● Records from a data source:
+ + + + + + +

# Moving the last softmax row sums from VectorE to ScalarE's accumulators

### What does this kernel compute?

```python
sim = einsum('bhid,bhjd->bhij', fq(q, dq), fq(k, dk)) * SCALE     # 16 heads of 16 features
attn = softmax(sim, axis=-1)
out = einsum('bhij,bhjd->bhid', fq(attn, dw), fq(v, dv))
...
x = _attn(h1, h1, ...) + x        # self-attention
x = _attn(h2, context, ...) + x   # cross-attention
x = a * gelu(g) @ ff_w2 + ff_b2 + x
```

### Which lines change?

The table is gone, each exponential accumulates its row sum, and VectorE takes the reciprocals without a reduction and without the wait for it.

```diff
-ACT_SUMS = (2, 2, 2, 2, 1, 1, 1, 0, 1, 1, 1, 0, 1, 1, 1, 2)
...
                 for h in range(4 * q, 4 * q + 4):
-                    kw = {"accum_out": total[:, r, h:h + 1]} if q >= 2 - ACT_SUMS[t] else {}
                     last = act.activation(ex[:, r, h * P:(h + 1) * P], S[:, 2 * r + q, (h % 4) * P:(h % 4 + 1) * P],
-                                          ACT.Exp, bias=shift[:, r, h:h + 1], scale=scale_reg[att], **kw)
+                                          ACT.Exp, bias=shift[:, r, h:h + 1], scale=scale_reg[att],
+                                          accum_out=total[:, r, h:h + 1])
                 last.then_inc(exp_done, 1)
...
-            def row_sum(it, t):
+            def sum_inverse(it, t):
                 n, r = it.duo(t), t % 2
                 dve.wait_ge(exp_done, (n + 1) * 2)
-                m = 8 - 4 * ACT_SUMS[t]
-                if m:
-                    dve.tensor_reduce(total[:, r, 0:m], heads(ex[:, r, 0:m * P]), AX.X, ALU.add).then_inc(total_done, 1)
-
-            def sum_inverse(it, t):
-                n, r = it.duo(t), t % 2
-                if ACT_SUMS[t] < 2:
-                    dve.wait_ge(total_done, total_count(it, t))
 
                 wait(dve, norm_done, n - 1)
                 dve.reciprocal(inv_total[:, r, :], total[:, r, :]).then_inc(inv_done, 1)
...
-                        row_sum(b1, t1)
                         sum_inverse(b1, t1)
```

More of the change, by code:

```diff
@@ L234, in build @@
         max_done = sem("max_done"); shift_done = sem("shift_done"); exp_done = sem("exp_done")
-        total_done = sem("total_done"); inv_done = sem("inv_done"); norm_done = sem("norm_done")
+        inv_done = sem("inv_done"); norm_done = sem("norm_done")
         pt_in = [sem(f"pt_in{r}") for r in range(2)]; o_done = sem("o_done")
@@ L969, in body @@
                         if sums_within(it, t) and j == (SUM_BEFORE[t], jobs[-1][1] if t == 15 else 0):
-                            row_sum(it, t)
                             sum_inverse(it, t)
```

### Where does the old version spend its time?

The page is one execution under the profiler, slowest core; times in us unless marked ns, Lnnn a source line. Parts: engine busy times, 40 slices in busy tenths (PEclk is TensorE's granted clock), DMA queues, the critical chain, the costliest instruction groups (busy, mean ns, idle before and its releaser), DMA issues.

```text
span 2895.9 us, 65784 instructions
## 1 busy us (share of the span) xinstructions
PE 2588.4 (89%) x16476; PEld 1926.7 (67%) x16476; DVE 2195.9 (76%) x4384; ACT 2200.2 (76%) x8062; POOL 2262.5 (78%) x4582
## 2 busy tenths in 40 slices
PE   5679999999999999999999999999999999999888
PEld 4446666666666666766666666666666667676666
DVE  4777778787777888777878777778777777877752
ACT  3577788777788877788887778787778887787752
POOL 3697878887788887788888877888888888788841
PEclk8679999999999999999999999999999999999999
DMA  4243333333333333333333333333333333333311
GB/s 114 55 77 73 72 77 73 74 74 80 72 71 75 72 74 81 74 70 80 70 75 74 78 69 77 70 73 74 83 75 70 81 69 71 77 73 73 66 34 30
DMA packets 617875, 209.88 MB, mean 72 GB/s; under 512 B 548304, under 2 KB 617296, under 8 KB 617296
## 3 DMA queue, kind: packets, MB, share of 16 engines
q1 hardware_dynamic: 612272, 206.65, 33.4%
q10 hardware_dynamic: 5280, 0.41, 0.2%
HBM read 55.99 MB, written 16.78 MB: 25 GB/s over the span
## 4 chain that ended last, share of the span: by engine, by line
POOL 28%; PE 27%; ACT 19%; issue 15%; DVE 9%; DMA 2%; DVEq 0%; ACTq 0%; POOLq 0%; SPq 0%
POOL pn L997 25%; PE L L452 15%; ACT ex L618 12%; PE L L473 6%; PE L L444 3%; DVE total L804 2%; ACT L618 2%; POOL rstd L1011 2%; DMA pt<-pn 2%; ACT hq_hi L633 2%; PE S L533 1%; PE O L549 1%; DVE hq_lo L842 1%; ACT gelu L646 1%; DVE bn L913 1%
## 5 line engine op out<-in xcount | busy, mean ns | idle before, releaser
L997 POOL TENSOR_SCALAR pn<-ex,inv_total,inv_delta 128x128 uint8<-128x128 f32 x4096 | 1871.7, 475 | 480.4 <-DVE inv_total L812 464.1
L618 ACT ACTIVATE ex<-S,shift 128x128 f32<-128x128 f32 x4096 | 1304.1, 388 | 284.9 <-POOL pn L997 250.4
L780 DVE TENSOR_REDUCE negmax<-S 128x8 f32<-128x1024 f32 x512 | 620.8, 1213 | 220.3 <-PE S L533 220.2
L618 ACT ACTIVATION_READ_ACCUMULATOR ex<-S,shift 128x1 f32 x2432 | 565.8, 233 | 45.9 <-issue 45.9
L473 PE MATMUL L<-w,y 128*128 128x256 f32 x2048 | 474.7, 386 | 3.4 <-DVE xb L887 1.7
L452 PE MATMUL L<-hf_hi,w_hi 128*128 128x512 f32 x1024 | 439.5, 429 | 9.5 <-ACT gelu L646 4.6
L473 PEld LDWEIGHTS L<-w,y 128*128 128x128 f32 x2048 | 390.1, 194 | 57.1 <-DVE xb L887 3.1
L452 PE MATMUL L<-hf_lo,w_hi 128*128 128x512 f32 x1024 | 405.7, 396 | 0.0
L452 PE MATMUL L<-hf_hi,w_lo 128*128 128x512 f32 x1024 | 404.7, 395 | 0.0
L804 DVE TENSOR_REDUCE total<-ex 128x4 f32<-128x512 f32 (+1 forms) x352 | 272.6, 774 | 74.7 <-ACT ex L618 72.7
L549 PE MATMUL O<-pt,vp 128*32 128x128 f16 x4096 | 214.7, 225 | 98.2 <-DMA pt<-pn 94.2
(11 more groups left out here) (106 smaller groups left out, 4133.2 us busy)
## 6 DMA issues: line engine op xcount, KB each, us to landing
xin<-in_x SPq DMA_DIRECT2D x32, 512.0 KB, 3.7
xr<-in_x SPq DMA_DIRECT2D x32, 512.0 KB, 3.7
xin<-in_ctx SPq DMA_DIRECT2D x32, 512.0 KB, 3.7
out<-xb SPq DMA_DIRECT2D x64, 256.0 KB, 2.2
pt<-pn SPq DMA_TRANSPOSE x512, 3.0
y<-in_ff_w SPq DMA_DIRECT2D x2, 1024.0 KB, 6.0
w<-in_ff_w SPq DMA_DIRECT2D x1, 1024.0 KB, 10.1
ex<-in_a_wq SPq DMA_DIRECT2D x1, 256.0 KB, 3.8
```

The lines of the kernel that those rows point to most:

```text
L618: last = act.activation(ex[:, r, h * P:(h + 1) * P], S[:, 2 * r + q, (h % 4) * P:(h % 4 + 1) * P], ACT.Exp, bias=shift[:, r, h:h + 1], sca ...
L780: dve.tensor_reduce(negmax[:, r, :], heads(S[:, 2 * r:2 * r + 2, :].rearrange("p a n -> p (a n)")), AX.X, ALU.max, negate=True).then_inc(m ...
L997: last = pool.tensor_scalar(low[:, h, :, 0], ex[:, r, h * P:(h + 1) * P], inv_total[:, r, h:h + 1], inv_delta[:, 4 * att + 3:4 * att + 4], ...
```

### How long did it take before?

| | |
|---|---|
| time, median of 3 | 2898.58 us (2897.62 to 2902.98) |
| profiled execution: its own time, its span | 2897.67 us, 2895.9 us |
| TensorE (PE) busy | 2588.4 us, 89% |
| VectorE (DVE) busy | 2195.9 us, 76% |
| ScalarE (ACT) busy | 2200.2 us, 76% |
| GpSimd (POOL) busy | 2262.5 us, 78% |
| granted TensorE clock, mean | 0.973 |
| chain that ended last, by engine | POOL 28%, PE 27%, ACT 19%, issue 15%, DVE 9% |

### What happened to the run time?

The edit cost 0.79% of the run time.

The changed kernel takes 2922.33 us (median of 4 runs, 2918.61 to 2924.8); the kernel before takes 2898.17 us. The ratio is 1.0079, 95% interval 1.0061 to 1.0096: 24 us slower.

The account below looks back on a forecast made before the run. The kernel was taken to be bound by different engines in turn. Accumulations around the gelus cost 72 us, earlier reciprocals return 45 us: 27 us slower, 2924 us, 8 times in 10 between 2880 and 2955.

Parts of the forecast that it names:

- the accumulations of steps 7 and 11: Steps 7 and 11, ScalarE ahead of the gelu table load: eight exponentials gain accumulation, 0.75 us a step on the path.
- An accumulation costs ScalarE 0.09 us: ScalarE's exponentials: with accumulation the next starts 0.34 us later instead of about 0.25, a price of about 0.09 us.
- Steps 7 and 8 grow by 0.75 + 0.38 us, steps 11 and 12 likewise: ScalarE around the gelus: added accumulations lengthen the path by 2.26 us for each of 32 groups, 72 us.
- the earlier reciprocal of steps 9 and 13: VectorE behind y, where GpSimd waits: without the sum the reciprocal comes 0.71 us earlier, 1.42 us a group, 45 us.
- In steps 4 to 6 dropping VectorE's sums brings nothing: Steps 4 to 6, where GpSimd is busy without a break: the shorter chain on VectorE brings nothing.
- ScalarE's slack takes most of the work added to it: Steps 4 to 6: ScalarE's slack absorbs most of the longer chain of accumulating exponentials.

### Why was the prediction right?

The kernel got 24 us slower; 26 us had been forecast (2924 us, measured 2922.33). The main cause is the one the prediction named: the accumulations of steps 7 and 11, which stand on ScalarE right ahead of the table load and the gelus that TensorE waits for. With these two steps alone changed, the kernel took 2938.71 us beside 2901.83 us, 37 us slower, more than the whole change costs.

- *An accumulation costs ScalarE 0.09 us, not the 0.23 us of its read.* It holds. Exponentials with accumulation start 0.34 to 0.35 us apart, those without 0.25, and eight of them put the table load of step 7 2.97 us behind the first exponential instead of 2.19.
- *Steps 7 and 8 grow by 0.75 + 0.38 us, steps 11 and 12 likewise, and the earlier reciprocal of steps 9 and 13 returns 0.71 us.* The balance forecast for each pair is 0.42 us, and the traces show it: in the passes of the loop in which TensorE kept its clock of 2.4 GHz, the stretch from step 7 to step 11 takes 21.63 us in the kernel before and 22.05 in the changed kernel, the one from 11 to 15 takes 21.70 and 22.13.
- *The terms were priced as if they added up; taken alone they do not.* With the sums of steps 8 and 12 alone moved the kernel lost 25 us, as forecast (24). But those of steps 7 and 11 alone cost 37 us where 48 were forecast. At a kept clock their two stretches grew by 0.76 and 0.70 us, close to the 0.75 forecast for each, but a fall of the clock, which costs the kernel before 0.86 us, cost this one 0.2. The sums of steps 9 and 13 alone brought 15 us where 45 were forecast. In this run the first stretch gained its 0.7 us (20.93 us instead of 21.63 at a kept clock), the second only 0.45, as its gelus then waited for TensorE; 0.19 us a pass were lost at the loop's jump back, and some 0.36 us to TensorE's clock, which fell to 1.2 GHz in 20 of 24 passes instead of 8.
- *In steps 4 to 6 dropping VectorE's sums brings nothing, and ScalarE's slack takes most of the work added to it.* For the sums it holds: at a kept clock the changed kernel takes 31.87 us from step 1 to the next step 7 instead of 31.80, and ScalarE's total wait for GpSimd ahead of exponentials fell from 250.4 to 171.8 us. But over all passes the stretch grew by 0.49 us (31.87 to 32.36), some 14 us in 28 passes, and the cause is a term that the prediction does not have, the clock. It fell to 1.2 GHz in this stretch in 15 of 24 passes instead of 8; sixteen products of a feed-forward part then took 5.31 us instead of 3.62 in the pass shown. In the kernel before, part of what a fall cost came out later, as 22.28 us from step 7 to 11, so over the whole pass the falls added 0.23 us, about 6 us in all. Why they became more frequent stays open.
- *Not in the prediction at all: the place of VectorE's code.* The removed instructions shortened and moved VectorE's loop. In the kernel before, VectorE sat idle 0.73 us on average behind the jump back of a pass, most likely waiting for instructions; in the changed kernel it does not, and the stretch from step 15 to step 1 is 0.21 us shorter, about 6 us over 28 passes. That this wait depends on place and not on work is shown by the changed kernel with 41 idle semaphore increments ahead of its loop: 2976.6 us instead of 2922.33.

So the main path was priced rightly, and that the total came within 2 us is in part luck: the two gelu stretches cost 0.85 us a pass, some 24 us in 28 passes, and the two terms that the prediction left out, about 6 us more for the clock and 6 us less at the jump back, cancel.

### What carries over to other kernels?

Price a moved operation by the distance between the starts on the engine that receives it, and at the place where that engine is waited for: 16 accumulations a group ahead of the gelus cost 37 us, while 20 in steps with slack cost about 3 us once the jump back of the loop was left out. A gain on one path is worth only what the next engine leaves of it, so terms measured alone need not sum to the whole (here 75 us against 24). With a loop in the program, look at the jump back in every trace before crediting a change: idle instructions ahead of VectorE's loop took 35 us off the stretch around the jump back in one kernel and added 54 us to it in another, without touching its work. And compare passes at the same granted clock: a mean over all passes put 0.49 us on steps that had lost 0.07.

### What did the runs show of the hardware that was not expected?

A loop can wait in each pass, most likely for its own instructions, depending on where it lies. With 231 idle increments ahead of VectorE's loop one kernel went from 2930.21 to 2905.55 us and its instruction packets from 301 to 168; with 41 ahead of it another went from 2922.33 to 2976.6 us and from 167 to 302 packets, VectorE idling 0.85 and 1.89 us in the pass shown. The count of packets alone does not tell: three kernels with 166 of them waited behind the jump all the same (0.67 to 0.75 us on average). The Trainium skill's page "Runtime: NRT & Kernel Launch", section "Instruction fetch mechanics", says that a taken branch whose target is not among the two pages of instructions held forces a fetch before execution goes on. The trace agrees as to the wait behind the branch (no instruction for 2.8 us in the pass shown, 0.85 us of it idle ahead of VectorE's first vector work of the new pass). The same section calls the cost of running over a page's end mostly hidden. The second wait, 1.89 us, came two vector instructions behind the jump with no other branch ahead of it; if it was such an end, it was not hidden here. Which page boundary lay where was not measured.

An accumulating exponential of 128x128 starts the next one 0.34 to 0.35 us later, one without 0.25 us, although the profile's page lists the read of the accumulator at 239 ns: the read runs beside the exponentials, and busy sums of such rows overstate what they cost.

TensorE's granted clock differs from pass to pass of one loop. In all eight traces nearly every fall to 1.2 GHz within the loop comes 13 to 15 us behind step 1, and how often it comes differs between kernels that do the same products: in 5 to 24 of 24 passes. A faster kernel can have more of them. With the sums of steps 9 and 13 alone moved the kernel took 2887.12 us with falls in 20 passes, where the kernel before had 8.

+ + + + + + +

● Task to carry out: The word "MATMUL" appears in some lines of the data. Copy every one of those lines.

● Answer section:
L473 PE MATMUL L<-w,y 128*128 128x256 f32 x2048 | 474.7, 386 | 3.4 <-DVE xb L887 1.7
L452 PE MATMUL L<-hf_hi,w_hi 128*128 128x512 f32 x1024 | 439.5, 429 | 9.5 <-ACT gelu L646 4.6
L452 PE MATMUL L<-hf_lo,w_hi 128*128 128x512 f32 x1024 | 405.7, 396 | 0.0
L452 PE MATMUL L<-hf_hi,w_lo 128*128 128x512 f32 x1024 | 404.7, 395 | 0.0
L549 PE MATMUL O<-pt,vp 128*32 128x128 f16 x4096 | 214.7, 225 | 98.2 <-DMA pt<-pn 94.2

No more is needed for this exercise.